Exercise objective:
Search the material for lines containing the word "packets", and copy each one.

(Given data Opens)

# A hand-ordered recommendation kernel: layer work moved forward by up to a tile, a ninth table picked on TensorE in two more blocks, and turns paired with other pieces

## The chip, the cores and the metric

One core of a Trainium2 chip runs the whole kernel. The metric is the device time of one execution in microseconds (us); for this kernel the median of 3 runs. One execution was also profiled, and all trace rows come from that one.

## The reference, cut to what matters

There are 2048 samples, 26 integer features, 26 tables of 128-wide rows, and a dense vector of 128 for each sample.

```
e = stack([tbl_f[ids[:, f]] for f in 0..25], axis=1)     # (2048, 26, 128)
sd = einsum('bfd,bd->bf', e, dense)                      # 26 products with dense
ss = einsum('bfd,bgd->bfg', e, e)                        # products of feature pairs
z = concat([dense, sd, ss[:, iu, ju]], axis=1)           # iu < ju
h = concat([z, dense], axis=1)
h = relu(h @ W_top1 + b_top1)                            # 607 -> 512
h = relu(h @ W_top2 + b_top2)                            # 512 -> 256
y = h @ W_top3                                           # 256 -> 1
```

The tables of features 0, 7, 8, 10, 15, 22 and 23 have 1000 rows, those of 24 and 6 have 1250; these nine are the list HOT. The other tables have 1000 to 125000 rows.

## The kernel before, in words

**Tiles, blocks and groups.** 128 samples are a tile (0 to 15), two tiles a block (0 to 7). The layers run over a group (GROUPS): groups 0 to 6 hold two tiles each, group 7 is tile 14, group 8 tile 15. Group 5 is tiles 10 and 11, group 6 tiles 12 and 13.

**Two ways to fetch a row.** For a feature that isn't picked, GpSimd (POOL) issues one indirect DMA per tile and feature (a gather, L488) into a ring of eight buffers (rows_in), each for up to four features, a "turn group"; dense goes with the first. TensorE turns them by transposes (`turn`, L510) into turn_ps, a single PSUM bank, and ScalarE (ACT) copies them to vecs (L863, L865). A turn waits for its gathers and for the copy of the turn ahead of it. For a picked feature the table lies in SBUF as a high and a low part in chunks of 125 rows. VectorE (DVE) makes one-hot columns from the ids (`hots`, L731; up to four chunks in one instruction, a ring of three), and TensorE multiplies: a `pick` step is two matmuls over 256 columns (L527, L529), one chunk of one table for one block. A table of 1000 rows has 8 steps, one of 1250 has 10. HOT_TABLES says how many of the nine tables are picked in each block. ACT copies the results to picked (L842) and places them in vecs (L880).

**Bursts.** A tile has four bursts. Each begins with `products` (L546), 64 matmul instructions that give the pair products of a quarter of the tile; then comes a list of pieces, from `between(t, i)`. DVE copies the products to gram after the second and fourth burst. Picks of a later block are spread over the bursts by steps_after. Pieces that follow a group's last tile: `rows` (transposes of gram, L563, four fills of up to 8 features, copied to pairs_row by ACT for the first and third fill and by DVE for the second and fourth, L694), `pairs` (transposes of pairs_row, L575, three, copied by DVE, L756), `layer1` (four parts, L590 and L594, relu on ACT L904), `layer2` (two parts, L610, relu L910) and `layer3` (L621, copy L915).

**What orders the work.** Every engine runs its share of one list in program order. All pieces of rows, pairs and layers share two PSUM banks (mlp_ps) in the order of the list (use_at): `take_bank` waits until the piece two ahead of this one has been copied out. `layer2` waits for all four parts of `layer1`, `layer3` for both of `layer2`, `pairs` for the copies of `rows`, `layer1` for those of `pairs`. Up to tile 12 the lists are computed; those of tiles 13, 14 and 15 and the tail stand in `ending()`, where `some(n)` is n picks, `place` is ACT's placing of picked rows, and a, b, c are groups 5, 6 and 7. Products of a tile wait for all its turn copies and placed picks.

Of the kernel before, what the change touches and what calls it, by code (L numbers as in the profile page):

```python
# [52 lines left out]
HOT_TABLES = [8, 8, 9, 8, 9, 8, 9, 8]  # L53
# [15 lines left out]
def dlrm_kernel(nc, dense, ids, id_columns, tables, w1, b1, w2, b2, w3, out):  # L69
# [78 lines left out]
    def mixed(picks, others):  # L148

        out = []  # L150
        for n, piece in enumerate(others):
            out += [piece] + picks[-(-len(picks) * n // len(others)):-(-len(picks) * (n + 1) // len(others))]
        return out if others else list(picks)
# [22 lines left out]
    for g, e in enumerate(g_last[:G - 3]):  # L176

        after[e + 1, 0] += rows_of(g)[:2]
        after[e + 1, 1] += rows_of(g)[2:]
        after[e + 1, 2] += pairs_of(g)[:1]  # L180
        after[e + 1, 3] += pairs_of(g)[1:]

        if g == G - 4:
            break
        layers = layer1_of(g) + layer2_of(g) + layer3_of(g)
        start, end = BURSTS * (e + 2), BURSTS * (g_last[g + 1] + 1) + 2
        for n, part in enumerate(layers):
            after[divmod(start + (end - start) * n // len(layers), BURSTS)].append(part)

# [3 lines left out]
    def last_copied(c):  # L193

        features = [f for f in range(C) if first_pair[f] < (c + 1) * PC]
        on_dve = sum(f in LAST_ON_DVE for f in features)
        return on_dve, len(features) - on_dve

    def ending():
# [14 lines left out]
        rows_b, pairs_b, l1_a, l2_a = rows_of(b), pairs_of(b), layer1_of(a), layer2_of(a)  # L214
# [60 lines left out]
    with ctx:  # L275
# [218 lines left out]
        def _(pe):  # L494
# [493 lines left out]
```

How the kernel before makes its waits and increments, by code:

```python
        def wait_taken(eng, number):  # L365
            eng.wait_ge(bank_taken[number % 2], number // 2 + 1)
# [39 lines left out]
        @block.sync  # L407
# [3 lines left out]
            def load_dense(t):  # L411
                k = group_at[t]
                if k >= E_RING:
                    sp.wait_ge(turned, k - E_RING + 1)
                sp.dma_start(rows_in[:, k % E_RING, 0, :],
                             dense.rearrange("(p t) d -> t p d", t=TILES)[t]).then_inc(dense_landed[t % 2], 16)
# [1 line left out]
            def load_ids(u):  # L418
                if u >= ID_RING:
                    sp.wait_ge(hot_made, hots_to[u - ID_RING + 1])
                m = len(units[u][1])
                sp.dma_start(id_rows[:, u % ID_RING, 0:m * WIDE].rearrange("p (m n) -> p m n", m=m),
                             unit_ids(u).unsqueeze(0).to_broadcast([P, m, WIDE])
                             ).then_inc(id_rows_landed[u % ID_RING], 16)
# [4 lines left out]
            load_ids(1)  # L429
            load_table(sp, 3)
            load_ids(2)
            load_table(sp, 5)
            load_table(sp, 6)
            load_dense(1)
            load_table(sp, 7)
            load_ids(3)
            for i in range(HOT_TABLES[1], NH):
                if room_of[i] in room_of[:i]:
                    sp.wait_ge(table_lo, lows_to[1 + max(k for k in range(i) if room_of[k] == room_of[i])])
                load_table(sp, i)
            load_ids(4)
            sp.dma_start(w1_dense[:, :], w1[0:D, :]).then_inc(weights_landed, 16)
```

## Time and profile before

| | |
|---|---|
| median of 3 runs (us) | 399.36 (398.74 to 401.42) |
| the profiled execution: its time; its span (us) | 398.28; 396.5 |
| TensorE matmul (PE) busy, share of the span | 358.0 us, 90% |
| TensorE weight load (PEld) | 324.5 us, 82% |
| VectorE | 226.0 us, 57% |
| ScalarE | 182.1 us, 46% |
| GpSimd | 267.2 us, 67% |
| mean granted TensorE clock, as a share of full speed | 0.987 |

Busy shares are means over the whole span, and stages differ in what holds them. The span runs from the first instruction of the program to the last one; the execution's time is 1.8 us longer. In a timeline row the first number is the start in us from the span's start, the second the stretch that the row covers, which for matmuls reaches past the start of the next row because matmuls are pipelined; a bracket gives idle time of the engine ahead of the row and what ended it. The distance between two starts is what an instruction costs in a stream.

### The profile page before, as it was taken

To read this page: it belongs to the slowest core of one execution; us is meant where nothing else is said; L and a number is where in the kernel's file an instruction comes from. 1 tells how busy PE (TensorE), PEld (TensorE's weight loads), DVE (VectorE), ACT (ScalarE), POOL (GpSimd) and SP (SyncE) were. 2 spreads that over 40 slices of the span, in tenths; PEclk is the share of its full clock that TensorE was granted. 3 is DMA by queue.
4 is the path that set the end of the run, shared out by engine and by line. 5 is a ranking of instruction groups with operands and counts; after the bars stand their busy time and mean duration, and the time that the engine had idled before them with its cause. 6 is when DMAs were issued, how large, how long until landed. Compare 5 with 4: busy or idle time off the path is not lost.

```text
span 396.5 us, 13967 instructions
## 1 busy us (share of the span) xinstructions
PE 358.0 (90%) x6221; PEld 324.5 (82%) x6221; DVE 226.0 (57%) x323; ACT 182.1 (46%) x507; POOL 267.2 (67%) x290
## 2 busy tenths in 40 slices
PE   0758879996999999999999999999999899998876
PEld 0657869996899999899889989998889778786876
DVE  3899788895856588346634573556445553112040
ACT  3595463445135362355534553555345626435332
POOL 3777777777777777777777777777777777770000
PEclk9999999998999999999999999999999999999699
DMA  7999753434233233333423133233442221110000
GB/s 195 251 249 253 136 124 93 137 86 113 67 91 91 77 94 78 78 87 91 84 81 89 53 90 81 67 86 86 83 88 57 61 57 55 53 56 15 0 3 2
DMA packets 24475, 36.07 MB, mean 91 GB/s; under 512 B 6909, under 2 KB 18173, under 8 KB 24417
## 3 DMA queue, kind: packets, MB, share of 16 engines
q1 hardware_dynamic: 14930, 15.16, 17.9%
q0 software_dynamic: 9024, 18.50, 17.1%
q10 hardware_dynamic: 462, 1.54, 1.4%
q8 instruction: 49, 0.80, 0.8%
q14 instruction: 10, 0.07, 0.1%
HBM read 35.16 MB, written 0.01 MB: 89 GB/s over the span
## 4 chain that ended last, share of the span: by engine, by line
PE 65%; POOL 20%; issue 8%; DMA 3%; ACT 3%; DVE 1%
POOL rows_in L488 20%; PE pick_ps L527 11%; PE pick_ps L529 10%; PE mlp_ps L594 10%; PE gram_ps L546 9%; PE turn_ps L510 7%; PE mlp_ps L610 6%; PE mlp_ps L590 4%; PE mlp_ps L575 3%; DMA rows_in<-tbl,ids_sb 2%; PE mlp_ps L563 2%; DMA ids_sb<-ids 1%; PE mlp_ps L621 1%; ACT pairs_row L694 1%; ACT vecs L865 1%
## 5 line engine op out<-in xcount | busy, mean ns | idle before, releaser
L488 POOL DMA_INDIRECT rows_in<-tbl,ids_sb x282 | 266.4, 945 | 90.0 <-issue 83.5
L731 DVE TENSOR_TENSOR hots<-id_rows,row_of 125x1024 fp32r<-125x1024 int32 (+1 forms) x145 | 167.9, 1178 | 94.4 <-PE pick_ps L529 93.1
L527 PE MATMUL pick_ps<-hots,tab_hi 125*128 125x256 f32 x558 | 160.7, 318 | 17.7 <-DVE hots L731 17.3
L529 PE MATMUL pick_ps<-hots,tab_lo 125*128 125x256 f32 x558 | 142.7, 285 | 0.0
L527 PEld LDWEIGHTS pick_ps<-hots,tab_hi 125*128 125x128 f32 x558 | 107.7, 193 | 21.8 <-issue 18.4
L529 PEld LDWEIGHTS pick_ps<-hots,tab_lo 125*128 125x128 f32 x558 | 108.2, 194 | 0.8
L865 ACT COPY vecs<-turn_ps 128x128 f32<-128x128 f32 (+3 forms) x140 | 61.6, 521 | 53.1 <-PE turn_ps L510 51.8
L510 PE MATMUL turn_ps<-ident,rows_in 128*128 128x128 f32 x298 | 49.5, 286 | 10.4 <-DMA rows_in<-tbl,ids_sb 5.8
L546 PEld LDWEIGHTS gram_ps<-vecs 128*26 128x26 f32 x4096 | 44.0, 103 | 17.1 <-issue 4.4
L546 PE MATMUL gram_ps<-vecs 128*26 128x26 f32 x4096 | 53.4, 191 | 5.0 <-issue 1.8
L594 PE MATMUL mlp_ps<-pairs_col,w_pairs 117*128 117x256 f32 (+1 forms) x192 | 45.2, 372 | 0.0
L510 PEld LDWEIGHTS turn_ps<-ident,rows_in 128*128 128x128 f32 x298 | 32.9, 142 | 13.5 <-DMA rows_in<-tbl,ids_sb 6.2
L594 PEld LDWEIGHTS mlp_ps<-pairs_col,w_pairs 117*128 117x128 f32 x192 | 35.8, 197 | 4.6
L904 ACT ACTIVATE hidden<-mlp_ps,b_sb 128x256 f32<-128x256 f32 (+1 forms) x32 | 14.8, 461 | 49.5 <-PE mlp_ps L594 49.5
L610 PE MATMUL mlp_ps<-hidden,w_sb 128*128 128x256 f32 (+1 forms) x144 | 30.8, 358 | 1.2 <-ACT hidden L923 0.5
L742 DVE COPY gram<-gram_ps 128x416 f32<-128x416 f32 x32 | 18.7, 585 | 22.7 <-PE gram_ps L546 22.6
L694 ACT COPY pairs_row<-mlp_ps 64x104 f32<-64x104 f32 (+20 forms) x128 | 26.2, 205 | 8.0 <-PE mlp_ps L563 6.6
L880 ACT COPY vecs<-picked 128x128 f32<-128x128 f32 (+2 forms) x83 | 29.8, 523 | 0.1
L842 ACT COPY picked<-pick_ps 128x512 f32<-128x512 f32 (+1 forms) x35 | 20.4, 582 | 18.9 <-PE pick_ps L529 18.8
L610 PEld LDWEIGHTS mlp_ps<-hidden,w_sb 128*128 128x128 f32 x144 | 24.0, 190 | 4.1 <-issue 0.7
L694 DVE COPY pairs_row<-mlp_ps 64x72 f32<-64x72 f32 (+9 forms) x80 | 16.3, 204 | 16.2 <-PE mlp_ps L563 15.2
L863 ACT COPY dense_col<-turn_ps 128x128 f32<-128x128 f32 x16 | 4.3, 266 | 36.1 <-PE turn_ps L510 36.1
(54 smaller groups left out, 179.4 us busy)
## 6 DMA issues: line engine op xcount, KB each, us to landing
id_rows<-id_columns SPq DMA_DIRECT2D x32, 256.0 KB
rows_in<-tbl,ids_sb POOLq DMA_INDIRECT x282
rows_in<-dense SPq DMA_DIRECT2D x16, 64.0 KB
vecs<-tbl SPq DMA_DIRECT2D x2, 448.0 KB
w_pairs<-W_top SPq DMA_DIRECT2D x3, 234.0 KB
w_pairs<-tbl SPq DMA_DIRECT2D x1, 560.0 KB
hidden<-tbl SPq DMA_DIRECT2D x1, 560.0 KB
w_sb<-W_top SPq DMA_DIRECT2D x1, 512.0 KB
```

(Given data Closes)

Answer:
DMA packets 24475, 36.07 MB, mean 91 GB/s; under 512 B 6909, under 2 KB 18173, under 8 KB 24417
## 3 DMA queue, kind: packets, MB, share of 16 engines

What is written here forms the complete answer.